Another potential avenue is following through on the tease at the end of “Maxxxine” of a Maxine Minx biopic. West would surely have fun revisiting this character as she participates behind the scenes in the telling of her life story. Maybe there can be some clashes between her and whatever actress is cast as her younger self. But that speculative future likely depends on how successful “Maxxxine” is with audiences — “X” and “Pearl” both made their money back tenfold, but “Maxxxine” has a larger budget than either of its predecessors. A24 isn’t exactly in the franchise business, either, so it’d be surprising if West and A24 chose to continue the “X” story after “Maxxxine.”
Maxxxine’s possible alternate ending
It seems relatively conclusive that at the end of “Maxxxine,” the titular Maxine finally gets everything she wanted by becoming a bonafide movie star in a legitimate (if admittedly schlocky) Hollywood feature film. However, there’s a tragic possibility that the whole last sequence is all in her head. To be clear, we don’t necessarily endorse this reading – as it’s often a needlessly cliche trope – but there are hints of the possibility throughout the film nonetheless.
At the end of the film, after Maxine’s father’s cult is completely taken out and he’s bleeding to death behind the Hollywood sign, Maxine points a shotgun at him. Unfortunately, right before that, a police helicopter shines a spotlight on her, telling her to put the weapon down, which she refuses to do. Then, in the middle of that sequence — but before the final one — she seemingly hallucinates the movie premiere (the actual ending has her on set still filming “Puritan II”) before cutting back to being spotlighted by the helicopter again. So is the film randomly nonlinear at the end … or is everything after she shoots her father’s head off a hallucination while she’s rotting in jail? Is it a vision of a potential life cut short by police shooting her dead?
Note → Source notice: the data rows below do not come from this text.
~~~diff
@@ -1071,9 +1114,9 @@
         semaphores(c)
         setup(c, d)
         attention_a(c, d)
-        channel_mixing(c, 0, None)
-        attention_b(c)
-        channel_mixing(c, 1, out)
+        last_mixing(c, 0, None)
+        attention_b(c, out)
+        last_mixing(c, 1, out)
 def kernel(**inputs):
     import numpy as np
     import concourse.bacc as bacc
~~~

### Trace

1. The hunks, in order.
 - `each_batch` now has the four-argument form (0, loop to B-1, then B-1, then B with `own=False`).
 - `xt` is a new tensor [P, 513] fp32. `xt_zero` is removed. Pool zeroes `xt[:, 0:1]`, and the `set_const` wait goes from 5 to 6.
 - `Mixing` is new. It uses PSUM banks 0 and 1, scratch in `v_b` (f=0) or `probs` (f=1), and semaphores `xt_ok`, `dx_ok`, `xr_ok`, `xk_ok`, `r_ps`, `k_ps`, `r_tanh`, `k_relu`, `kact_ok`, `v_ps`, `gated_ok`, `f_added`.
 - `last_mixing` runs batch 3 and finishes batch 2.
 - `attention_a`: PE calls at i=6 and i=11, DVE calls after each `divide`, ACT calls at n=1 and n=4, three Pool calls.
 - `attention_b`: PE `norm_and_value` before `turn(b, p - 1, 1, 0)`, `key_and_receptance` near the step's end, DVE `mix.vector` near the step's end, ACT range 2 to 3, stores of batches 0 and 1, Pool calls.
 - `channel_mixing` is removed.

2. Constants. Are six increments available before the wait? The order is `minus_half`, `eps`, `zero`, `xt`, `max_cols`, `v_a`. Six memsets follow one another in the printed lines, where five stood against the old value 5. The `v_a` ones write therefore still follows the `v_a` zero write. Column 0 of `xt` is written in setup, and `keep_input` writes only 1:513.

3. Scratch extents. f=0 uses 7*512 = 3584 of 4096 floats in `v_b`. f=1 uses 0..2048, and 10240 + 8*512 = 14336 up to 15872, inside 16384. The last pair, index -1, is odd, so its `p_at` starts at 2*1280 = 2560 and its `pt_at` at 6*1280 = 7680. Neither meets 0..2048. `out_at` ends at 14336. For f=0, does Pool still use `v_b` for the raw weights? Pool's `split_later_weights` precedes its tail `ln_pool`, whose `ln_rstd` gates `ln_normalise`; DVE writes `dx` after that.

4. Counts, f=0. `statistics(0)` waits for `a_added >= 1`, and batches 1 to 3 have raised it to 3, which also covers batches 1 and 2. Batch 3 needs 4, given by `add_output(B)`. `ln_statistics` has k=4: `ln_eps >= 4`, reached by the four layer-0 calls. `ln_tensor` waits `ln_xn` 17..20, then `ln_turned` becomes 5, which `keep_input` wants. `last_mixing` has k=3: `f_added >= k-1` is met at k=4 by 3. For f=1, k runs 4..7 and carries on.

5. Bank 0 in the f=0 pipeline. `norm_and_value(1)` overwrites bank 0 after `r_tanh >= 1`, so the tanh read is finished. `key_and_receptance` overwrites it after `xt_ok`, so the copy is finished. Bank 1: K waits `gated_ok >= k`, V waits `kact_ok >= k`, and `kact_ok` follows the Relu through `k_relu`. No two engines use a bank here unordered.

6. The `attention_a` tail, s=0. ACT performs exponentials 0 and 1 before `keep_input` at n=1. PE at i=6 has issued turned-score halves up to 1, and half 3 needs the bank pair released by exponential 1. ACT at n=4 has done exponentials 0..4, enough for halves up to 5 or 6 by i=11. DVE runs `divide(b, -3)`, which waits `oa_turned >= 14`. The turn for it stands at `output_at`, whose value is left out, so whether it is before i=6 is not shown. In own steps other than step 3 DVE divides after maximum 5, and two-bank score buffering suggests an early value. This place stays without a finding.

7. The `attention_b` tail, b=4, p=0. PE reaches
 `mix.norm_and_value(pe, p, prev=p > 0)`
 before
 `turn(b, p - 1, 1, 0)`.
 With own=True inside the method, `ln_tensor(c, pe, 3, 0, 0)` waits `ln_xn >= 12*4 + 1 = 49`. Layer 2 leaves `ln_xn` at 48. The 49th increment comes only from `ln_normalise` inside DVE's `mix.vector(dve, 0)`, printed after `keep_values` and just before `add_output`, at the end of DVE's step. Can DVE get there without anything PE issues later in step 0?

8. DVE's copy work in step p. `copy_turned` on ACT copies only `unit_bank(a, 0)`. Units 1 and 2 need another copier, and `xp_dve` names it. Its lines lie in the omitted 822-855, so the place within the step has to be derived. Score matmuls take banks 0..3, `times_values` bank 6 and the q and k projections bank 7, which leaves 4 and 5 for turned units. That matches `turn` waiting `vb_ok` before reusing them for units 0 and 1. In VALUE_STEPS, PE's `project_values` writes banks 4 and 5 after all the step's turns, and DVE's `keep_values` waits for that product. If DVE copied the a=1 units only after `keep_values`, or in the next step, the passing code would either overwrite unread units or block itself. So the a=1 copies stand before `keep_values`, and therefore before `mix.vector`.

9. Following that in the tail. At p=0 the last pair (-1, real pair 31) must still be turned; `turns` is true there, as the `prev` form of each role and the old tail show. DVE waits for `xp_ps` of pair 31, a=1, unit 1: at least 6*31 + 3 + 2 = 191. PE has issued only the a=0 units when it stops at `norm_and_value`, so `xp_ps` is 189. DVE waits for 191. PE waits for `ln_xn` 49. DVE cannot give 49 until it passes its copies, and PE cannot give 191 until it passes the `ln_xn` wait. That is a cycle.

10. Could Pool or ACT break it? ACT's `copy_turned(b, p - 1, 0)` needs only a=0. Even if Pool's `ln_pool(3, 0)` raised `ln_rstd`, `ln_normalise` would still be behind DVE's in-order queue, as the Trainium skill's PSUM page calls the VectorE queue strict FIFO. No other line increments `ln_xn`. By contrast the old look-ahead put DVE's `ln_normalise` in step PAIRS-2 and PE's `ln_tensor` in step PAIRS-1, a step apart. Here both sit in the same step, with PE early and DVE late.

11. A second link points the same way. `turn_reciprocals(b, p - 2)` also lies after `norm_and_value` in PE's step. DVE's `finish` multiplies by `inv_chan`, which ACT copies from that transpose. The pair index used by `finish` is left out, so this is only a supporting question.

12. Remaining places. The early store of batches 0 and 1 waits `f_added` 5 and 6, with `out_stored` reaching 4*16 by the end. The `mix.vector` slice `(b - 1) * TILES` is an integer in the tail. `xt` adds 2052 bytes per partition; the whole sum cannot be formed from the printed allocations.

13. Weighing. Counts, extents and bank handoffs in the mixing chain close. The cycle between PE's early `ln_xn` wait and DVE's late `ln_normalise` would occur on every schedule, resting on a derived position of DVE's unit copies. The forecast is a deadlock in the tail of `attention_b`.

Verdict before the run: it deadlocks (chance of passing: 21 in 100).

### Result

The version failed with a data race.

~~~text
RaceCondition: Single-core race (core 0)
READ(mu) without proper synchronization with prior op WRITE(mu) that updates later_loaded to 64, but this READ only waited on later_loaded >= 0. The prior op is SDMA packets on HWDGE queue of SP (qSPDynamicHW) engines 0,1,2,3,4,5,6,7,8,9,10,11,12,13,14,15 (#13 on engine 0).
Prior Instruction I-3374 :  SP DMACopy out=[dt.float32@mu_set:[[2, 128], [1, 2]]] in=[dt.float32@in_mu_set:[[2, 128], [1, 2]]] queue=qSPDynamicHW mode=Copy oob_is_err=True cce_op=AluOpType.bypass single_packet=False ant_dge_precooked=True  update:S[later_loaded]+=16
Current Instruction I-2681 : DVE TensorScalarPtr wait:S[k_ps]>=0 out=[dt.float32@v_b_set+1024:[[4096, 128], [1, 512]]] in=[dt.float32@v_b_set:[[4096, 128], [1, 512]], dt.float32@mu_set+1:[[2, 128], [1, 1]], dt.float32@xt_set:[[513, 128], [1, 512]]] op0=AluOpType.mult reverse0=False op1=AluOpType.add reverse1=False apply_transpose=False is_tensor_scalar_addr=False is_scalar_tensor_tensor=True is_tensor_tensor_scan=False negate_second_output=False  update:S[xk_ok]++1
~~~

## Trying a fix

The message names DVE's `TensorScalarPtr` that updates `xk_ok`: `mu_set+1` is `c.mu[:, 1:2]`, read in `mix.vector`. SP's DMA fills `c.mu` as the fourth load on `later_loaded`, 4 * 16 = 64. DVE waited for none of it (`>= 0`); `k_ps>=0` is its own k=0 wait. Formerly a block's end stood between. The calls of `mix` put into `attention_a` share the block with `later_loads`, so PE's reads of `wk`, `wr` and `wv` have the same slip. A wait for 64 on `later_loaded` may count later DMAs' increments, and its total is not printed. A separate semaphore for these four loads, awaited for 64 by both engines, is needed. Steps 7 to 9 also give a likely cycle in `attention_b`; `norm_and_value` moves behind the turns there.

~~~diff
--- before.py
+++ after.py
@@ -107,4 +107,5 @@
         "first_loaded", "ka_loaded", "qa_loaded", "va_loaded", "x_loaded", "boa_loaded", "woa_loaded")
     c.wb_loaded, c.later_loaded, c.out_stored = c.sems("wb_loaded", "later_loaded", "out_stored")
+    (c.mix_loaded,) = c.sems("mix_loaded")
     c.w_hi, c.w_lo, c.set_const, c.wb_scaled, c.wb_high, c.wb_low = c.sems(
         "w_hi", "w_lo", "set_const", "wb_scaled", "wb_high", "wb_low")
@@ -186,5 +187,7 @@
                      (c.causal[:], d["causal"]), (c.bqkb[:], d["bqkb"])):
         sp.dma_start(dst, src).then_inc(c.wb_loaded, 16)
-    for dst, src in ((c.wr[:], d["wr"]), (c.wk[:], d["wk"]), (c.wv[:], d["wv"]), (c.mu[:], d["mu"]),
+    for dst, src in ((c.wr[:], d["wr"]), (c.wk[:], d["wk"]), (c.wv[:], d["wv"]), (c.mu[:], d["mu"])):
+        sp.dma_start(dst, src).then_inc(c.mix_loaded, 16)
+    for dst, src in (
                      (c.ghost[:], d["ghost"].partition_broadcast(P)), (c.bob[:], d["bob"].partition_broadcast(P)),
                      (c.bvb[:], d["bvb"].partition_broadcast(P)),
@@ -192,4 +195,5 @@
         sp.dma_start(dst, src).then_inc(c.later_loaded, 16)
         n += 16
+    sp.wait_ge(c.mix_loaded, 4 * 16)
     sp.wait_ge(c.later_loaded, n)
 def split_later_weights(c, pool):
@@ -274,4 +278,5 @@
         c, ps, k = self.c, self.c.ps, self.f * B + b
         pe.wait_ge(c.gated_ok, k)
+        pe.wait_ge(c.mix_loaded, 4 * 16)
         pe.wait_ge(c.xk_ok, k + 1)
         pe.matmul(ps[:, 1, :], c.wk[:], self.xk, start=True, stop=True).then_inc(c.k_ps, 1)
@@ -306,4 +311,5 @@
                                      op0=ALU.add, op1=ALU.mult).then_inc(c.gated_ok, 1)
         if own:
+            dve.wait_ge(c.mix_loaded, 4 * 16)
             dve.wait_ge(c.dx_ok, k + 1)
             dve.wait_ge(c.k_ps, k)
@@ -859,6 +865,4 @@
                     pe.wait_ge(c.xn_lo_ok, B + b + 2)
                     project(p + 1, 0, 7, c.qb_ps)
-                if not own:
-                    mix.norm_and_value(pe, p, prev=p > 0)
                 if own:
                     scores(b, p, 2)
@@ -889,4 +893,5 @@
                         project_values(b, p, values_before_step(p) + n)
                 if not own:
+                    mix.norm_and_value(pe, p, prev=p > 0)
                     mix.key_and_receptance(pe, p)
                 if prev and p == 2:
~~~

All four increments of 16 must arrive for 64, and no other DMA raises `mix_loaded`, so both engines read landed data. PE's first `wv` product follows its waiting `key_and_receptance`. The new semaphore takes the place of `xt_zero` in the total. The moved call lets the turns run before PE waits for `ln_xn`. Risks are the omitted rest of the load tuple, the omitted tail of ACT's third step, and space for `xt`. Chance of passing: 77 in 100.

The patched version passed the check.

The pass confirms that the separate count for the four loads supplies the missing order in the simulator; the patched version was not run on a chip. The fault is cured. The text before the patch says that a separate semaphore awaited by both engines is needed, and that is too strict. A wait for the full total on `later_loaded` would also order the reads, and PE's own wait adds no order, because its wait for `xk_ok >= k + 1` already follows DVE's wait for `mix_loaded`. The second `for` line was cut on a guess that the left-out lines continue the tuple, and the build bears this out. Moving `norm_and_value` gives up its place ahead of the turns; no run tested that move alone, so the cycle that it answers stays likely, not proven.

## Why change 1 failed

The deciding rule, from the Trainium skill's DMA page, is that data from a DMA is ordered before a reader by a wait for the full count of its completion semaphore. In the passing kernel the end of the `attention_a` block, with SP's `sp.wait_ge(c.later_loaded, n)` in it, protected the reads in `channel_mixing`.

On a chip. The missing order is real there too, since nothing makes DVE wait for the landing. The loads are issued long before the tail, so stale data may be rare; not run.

This isn’t an isolated instance of Maxine experiencing vivid memories and fantasies. Maxine hallucinates throughout the movie before the end, mostly about her experiences in “X.” But the most vital clue that something isn’t quite right about the ending is the “Maxxxine” Hollywood sign during the closing credits — is it an artistic flourish, or is it a clue that Maxine’s story is more fantasy than fact?